A quick look at a summary of the distribution using boxplots immediately highlights the mistake:

library(rafalib)
mypar(1,1)
boxplot(ge,range=0,names=1:ncol(e),col=ifelse(1:ncol(ge)==49,1,2))
Boxplot for log-scale expression for all samples.

图 6.4: Boxplot for log-scale expression for all samples.

Note that the number of samples is a bit too large here, making it hard to see the boxes. One can instead simply show the boxplot summaries without the boxes:

qs <- t(apply(ge,2,quantile,prob=c(0.05,0.25,0.5,0.75,0.95)))
matplot(qs,type="l",lty=1)
The 0.05, 0.25, 0.5, 0.75, and 0.95 quantiles are plotted for each sample.

图 6.5: The 0.05, 0.25, 0.5, 0.75, and 0.95 quantiles are plotted for each sample.

We refer to this figure as a kaboxplot because Karl Broman was the first we saw use it as an alternative to boxplots.

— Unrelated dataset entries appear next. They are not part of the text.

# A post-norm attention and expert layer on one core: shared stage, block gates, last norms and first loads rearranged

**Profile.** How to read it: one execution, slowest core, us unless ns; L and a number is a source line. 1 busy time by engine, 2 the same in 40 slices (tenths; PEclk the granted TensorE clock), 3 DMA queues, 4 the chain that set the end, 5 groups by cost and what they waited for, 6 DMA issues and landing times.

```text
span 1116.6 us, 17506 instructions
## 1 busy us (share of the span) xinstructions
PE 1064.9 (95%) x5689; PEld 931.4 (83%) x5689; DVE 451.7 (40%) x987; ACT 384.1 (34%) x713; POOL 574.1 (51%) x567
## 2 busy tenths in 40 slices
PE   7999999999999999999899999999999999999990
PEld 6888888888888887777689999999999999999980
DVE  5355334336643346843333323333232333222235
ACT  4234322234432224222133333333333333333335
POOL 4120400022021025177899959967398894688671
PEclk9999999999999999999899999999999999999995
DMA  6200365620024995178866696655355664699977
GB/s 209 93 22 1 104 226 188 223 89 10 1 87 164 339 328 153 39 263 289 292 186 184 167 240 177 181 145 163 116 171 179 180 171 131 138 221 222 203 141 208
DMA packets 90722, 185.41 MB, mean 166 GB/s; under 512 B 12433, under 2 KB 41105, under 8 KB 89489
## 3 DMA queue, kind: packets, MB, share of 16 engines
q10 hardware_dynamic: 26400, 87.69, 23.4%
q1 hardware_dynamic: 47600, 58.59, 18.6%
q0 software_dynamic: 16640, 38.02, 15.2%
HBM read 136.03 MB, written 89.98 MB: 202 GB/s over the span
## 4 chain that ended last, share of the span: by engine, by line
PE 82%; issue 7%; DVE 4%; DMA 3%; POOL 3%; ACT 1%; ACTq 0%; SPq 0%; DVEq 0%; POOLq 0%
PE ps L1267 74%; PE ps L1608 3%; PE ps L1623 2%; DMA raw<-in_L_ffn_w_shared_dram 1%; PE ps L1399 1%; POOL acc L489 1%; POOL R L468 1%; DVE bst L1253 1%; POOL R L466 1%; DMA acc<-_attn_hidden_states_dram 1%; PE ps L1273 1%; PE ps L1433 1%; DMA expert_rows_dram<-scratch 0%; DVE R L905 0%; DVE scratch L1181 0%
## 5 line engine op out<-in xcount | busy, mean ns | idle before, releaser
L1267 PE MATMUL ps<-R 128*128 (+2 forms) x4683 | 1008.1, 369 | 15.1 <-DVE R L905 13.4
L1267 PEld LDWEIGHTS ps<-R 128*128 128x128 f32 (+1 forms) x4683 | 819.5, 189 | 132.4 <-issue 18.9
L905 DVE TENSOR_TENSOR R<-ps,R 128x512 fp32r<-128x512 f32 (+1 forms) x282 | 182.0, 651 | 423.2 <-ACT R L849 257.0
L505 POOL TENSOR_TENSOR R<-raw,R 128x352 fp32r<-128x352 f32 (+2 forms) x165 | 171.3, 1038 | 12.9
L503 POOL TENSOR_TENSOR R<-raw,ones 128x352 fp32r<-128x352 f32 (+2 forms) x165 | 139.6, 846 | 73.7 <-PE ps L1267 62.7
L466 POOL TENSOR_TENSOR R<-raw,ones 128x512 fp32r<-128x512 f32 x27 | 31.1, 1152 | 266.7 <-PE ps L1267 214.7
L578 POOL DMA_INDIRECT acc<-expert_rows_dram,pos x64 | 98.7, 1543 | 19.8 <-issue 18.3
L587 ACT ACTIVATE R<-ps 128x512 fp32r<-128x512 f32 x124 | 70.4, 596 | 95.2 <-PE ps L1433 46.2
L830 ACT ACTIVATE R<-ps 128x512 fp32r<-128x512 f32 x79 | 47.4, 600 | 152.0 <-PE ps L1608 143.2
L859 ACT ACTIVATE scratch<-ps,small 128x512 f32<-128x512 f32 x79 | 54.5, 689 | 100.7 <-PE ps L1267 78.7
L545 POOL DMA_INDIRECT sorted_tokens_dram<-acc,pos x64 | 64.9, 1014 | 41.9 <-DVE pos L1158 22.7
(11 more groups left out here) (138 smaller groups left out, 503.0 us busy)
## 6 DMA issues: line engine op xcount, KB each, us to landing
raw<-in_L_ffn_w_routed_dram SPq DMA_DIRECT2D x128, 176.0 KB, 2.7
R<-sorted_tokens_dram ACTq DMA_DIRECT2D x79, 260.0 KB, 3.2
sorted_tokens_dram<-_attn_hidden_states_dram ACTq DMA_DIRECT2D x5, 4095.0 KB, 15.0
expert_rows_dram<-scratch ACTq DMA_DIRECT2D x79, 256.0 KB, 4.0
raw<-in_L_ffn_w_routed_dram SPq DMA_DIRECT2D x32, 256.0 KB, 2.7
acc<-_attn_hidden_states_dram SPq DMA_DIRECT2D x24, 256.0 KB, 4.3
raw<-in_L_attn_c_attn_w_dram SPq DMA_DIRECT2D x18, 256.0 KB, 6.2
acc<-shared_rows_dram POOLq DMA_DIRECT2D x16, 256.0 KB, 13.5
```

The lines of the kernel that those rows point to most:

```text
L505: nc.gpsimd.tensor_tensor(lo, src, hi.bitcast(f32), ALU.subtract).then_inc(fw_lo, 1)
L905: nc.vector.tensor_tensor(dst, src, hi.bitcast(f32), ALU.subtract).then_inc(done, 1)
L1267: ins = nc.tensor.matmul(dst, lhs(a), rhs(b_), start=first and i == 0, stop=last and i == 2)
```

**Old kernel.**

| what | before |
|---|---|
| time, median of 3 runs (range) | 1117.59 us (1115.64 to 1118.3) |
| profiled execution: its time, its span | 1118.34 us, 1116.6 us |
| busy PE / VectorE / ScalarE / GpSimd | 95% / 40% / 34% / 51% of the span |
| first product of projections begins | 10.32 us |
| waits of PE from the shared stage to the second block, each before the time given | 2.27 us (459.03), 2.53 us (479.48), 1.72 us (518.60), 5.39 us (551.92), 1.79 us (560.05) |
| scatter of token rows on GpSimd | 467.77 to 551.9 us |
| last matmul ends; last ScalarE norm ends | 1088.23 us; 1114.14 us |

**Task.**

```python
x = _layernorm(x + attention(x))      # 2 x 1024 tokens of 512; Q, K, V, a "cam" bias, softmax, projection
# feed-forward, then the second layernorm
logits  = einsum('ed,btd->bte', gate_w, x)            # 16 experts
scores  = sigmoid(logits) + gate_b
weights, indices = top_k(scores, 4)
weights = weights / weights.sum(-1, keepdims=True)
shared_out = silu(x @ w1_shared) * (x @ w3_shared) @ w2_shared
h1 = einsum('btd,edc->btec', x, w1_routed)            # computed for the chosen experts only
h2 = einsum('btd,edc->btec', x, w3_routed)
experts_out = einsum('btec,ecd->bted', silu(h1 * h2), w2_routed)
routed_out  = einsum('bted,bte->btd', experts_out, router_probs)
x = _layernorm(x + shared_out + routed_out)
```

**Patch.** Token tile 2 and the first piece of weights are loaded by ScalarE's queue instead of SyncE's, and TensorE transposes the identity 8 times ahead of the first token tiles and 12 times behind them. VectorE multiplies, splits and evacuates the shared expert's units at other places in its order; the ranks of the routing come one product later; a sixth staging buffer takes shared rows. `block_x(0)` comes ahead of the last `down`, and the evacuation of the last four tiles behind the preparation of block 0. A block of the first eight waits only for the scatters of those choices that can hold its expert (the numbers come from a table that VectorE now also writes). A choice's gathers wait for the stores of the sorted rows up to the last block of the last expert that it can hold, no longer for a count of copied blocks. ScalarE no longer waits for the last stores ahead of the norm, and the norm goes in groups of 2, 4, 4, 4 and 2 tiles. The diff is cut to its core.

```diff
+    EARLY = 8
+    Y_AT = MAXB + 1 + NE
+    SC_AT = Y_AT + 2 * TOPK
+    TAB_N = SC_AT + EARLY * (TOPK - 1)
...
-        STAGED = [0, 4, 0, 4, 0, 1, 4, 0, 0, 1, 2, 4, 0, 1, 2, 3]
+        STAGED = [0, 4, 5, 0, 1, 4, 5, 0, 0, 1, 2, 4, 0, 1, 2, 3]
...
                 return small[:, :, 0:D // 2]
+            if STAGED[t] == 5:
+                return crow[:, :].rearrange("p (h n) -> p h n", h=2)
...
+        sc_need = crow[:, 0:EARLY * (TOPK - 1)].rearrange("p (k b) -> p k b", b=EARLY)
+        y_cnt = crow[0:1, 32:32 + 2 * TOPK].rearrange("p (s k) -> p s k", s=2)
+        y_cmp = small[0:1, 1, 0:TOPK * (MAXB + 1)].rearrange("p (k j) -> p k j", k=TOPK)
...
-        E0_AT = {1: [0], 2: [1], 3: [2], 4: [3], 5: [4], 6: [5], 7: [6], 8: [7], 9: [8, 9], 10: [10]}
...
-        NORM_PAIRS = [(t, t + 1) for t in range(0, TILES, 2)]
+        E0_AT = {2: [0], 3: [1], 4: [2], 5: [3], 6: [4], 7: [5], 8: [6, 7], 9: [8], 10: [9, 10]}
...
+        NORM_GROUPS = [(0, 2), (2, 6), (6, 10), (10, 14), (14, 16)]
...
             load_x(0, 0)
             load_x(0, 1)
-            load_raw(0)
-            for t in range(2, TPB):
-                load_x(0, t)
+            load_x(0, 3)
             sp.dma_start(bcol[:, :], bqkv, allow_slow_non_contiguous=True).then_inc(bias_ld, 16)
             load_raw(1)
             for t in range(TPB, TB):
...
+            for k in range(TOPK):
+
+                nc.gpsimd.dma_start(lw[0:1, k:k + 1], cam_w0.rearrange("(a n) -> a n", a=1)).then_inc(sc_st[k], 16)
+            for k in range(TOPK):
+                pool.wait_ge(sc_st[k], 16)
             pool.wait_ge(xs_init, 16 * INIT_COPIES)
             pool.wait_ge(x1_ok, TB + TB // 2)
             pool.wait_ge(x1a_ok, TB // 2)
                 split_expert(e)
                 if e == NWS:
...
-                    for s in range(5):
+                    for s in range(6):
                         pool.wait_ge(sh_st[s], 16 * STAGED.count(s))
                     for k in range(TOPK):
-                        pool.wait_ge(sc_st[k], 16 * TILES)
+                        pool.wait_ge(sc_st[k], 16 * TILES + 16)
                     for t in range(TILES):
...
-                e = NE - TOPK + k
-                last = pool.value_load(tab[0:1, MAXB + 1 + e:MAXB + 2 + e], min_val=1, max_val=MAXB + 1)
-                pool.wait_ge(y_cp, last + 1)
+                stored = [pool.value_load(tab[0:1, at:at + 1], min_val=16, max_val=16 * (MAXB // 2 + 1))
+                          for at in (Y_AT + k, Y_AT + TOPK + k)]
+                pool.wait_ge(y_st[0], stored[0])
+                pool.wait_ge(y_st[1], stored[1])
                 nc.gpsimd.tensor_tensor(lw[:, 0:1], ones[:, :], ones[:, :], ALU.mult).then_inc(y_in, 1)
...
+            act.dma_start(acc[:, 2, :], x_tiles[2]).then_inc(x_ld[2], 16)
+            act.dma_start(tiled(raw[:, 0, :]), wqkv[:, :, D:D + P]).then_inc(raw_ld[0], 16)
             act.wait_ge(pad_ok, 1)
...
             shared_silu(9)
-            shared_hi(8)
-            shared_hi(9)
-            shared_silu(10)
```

We can also plot all the histograms. Because we have so much data, we create histograms using small bins, then smooth the heights of the bars and then plot smooth histograms. We re-calibrate the height of these smooth curves so that if a bar is made with base of size “unit” and height given by the curve at \(x_0\), the area approximates the number of points in region of size “unit” centered at \(x_0\):

mypar(1,1)
shist(ge,unit=0.5)
Smooth histograms for each sample.

图 6.6: Smooth histograms for each sample.

6.8.0.4 MA plot

Scatterplots and correlation are not the best tools to detect replication problems. A better measure of replication can be obtained from examining the differences between the values that should be the same. Therefore, a better plot is a rotation of the scatterplot containing the differences on the y-axis and the averages on the x-axis. This plot was originally named a Bland-Altman plot, but in genomics it is commonly referred to as an MA-plot. The name MA comes from plots of red log intensity minus (M) green intensities versus average (A) log intensities used with microarrays (MA) data.

x <- ge[,1]
y <- ge[,2]
mypar(1,2)
plot(x,y)
plot((x+y)/2,x-y)
Scatter plot (left) and M versus A plot (right) for the same data.

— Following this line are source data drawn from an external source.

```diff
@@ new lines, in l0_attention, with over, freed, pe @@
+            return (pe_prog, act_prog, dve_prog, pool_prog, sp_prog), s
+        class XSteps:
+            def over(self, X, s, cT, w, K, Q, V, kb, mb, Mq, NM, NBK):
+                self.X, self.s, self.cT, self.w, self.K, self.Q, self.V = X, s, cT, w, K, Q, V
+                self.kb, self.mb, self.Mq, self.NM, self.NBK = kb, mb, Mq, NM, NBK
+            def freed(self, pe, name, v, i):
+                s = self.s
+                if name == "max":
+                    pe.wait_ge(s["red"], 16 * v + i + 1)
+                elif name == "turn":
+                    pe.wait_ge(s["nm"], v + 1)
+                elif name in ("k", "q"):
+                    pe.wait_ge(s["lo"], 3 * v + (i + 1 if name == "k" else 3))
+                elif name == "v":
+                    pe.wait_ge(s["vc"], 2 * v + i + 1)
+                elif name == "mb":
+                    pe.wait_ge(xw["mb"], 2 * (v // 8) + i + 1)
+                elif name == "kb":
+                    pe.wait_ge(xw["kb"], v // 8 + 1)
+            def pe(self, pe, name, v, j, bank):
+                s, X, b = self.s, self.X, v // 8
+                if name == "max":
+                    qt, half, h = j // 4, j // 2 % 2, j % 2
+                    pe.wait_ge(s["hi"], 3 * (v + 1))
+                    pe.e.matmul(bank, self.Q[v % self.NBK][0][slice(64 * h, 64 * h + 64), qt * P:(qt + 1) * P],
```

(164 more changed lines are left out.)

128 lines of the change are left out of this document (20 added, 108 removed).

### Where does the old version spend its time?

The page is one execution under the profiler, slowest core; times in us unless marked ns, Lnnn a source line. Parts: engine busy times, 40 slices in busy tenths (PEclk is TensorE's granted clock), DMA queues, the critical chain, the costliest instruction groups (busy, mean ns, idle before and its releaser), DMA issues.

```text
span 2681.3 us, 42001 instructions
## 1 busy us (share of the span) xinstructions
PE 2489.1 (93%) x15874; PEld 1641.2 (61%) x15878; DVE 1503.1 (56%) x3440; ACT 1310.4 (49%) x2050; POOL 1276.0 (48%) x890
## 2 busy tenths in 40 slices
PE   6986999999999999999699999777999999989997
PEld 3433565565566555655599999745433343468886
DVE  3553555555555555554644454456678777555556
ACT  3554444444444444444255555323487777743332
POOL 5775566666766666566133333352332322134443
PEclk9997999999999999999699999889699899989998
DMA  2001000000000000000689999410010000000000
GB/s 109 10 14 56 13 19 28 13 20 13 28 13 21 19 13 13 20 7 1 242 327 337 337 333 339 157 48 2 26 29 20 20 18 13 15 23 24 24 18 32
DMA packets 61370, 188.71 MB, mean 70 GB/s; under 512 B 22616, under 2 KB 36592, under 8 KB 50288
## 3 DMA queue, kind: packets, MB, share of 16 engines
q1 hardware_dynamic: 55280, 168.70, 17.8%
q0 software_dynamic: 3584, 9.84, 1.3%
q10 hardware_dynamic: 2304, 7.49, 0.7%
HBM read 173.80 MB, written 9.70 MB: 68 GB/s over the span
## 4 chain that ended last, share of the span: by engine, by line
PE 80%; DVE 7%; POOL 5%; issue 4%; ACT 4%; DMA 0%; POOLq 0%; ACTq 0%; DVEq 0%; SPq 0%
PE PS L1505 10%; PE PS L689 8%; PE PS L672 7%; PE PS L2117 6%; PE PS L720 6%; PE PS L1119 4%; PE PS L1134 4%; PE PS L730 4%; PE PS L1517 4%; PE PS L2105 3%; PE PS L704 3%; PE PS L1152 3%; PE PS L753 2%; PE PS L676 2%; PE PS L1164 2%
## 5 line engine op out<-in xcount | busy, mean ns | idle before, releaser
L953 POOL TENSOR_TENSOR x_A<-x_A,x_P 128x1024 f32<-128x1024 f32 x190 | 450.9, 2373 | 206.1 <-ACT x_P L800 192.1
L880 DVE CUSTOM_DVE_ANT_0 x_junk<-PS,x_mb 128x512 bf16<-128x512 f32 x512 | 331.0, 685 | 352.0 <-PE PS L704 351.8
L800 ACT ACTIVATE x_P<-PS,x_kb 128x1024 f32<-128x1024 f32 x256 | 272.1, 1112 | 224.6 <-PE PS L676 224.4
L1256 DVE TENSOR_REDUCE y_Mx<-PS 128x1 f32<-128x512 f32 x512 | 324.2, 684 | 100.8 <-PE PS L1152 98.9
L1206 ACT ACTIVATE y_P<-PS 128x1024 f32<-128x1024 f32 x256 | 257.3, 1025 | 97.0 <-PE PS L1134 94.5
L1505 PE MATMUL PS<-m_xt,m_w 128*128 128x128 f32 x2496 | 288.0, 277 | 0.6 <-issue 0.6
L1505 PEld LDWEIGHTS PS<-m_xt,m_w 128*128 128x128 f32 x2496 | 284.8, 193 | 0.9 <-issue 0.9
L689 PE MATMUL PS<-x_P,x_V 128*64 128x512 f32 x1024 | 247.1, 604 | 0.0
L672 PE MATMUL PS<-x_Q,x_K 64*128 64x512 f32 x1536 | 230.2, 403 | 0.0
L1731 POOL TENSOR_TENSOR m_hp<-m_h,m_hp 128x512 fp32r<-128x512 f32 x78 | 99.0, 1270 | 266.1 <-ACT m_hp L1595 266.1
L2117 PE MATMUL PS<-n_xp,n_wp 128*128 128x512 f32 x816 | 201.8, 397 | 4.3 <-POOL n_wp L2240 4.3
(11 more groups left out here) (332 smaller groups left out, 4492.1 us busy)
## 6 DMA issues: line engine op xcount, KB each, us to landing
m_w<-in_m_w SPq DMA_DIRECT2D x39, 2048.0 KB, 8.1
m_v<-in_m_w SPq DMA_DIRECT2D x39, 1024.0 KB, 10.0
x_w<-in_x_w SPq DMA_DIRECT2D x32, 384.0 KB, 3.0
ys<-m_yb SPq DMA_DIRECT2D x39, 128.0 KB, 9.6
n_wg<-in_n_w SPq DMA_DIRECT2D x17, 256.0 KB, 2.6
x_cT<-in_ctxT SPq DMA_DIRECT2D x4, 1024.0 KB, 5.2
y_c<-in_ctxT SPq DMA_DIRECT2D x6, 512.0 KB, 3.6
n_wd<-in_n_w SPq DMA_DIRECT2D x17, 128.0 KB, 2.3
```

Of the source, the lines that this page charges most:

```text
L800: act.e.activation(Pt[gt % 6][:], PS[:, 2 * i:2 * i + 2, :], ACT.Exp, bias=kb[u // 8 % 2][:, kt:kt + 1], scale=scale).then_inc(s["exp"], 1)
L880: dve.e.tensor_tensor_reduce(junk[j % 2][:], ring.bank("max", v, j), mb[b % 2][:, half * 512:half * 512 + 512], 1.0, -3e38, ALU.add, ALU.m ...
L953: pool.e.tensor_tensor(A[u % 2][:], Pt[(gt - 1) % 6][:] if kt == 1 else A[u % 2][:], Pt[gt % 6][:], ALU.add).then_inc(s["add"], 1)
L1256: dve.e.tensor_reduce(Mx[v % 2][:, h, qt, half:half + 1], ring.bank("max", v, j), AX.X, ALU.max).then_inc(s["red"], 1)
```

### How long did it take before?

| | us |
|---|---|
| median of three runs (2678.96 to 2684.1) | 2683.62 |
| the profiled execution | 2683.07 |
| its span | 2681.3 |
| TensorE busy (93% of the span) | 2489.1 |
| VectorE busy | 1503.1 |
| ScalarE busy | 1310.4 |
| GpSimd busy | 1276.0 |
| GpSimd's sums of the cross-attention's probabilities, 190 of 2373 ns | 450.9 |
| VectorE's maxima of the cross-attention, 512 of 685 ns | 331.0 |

图 6.7: Scatter plot (left) and M versus A plot (right) for the same data.

Note that once we rotate the plot, the fact that these data have differences of about:

sd(y-x)
## [1] 0.2025

becomes immediate. The scatterplot shows very strong correlation, which is not necessarily informative here.

We will later introduce dendograms, heatmaps, and multi-dimensional scaling plots.